MAC: Mines and Communities

Residents rip off kid gloves

Published by MAC on 2007-05-31

Residents rip off kid gloves

By Lia Martin

31st May 2007

http://www.cibolabeacon.com/articles/2007/05/31/news/news2.txt

Residents fight for rights against uranium companies

CIBOLA COUNTY - It is possible that May 30, 2007 might mark a major milestone in fighting water contamination caused by a decade of uranium mining in northern New Mexico, after a handful of citizens rallied together to become rebels for a cause.

"I want you to take this message back to your bosses," Candace Head Dylla said during that meeting on Wednesday night. "Our community is like a big ball that you keep throwing back and forth to each other. We are powerless, out of control. That's how you make people radical."

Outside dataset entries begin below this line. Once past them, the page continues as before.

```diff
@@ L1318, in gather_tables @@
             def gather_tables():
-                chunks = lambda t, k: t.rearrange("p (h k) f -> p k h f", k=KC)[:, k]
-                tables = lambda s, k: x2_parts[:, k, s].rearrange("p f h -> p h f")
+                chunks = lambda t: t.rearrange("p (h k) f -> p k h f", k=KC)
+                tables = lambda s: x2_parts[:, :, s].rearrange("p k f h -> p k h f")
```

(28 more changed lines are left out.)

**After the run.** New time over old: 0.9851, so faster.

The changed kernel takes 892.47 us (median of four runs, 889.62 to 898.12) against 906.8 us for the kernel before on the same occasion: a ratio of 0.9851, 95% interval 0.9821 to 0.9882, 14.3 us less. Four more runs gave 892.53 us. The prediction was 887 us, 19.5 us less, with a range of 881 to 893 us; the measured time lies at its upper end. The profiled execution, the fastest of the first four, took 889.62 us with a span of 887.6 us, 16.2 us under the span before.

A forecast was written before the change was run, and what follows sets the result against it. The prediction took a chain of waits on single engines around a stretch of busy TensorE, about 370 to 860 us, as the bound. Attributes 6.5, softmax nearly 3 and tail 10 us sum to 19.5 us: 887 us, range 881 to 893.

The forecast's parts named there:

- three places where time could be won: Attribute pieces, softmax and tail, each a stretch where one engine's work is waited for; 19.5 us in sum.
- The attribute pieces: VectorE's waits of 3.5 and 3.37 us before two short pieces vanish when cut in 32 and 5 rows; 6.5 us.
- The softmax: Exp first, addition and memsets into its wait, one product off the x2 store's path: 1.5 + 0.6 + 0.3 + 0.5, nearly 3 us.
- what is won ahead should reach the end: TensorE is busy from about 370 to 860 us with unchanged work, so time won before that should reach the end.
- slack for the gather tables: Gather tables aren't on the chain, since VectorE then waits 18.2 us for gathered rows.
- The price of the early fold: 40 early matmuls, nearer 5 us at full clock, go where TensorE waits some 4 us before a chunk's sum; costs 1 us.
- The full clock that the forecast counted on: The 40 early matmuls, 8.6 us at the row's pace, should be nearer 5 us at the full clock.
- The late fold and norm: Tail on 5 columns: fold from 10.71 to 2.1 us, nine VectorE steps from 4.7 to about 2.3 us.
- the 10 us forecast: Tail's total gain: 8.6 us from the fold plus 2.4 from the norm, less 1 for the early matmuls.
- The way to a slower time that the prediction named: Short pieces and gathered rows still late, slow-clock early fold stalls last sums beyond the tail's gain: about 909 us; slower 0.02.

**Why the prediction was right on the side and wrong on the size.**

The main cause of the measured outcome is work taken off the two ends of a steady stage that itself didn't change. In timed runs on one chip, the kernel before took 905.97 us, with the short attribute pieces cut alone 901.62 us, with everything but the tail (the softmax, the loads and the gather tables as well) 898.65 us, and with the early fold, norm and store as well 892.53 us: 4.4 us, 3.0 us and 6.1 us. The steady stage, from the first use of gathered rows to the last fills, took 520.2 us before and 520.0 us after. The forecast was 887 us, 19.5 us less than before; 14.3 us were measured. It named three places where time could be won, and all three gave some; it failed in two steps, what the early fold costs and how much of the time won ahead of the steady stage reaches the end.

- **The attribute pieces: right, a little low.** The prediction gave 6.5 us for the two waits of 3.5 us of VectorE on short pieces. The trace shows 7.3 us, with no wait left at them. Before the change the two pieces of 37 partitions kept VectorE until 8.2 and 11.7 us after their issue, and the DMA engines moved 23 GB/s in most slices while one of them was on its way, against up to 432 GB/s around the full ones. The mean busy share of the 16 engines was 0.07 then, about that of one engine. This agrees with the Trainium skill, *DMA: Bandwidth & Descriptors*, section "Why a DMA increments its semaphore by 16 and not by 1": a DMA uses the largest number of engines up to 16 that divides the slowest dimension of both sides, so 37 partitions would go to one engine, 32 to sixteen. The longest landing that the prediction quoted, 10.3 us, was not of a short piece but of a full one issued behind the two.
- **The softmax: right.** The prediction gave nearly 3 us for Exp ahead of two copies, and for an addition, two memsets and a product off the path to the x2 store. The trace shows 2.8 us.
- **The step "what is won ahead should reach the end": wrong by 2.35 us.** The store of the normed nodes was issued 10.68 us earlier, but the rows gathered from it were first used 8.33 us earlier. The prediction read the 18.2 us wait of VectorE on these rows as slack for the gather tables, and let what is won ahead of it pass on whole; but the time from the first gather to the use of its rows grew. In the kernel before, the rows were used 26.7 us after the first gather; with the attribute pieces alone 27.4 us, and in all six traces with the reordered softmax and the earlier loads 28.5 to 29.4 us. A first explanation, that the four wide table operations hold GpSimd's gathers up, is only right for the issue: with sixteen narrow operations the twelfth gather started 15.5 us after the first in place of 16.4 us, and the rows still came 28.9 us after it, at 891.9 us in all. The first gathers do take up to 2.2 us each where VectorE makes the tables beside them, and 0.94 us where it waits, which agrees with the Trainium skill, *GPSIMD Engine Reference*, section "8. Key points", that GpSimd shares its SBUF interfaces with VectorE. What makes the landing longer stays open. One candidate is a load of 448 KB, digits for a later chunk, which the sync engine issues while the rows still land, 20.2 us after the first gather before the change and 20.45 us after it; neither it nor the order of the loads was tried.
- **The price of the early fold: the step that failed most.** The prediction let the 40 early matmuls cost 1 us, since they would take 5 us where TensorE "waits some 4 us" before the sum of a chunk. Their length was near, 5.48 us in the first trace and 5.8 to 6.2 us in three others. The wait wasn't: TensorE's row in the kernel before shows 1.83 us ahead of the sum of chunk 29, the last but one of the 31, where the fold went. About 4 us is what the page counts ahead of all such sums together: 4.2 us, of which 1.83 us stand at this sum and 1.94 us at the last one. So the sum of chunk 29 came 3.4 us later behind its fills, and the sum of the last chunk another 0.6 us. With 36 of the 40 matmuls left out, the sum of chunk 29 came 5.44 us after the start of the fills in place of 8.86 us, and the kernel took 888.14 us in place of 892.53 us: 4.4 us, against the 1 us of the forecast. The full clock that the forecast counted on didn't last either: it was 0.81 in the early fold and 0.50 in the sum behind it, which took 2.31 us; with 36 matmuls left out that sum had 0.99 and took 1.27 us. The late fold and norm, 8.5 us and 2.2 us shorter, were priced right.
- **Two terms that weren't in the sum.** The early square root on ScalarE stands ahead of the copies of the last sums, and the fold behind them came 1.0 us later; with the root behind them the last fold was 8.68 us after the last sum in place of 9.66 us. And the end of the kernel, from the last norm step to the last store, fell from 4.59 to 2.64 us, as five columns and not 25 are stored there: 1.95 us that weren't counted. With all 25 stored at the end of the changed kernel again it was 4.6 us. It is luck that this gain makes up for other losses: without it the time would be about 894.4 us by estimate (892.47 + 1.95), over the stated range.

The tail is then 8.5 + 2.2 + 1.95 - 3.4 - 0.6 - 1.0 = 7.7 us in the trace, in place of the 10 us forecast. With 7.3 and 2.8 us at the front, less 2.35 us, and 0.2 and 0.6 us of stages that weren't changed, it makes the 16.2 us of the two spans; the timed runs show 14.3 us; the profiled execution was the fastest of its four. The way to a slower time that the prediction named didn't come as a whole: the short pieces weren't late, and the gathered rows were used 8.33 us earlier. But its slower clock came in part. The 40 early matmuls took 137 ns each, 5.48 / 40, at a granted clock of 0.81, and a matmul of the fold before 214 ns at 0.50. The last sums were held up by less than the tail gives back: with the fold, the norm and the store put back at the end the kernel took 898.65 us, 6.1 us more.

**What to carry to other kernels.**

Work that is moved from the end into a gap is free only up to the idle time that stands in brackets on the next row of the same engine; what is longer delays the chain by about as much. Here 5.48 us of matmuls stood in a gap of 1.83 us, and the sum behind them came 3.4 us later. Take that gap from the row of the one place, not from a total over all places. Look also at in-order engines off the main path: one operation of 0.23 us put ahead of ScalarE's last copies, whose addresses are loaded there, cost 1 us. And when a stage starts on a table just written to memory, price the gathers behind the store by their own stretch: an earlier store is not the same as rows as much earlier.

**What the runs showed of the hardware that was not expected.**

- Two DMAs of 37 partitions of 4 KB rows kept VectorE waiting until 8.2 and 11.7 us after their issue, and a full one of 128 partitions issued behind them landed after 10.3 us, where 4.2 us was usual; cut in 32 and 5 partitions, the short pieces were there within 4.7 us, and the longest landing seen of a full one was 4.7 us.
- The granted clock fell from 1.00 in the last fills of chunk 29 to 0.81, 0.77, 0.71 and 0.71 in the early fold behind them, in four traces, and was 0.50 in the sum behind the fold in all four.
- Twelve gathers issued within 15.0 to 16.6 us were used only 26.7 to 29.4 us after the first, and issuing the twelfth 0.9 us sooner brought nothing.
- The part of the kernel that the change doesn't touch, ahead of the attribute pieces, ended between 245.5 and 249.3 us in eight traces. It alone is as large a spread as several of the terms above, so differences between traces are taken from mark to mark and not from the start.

Residents from Broadview Acres, Felice Acres, Murray Acres, Valle Verde, Pleasant Valley and other communities north of Grants attended their fourth meeting this year called by multiple agencies - federal and state - who are trying to be the answer to a 30-year problem with well water contamination in these neighborhoods.

The culprits, according to neighbors, are the uranium mining operations such as Homestake, and other mills, which had operated up the river from the Milan area.

By 1961, miners familiar with the history, say that the New Mexico Health Service told Homestake they were polluting the aquifer, and warned them.

But, back in those days, regulations involving uranium mill operations were little to none. At the meeting, it was discussed that the Atomic Energy Commission, which was later replaced by the Nuclear Regulatory Commission and the New Mexico Environment Department, may have had a deal with the mines, or maybe the regulatory protocol was deficient.

According to miners and their families, Homestake had been storing wastewater from the processing mill in an unlined pond, which old-timers say was directly above the Alluvial aquifer. They think it seeped into the various aquifer bands, which means it had infiltrated the water system used for drinking for both livestock and human consumption.

It was not until 1976 that they were approached by state environment department officials and warned that the water in their wells was not safe to drink.

In spite of two occasions where water samples have been collected and studied by scientists, no progress has been made to clean the area of contaminants.

However, in recent years, because of time passing and interruption of uranium milling, some cleansing seems to have taken place in some aquifer bands, but not in others.

This last study was brought back to the table this week.

Andy Dudley, who is a non-regulatory environmental health scientist, told residents that out of the 2005 well sample studies, there were 35 wells sampled. Out of those wells, there were 28 wells using Village of Milan water, and six owners using their wells as a primary source. In those six wells, Dudley said, two wells exceeded the uranium MCL safety requirements, which were 39.5 parts per billion and 46.7 parts per billion of uranium.

In the 2006 samples, Dudley said that 10 wells exceeded the uranium MCL safety requirements. He said one well exceeded the uranium MCL safety requirement by 265 parts per billion.

And, in four wells, there was selenium in the water samples, which were 101 parts per billion above the MCL safety requirement.

"The dose makes the poison," Dudley told the residents. "All the concentrations are going down except for a few in the middle Chinle (aquifer)."

New Mexico Environment Department officials say that they are in a Catch-22 situation with the Environmental Protection Agency, which are a federal organization, uranium companies and politicians.

They say they are doing everything they can to help, but that there is little to do when funding is drying up to test the wells they need to test before approaching any of the uranium mines where they can lay the blame.

"To tell a company that you need to clean up," David Mayerson with the state environmental department, "you have to have your ducks in a row."

Dana Behar, also with the Environment Department, agreed with Mayerson.

"We recognize this is your community. I hope we can bridge the gap," Behar said. "We can't arbitrarily set standards. Any action we take can be challenged by the companies."

Resident Art Gebeau seemed shocked by what he was hearing.

"You're a hired gun," Gebeau said. "You saying that this fund is only politics?"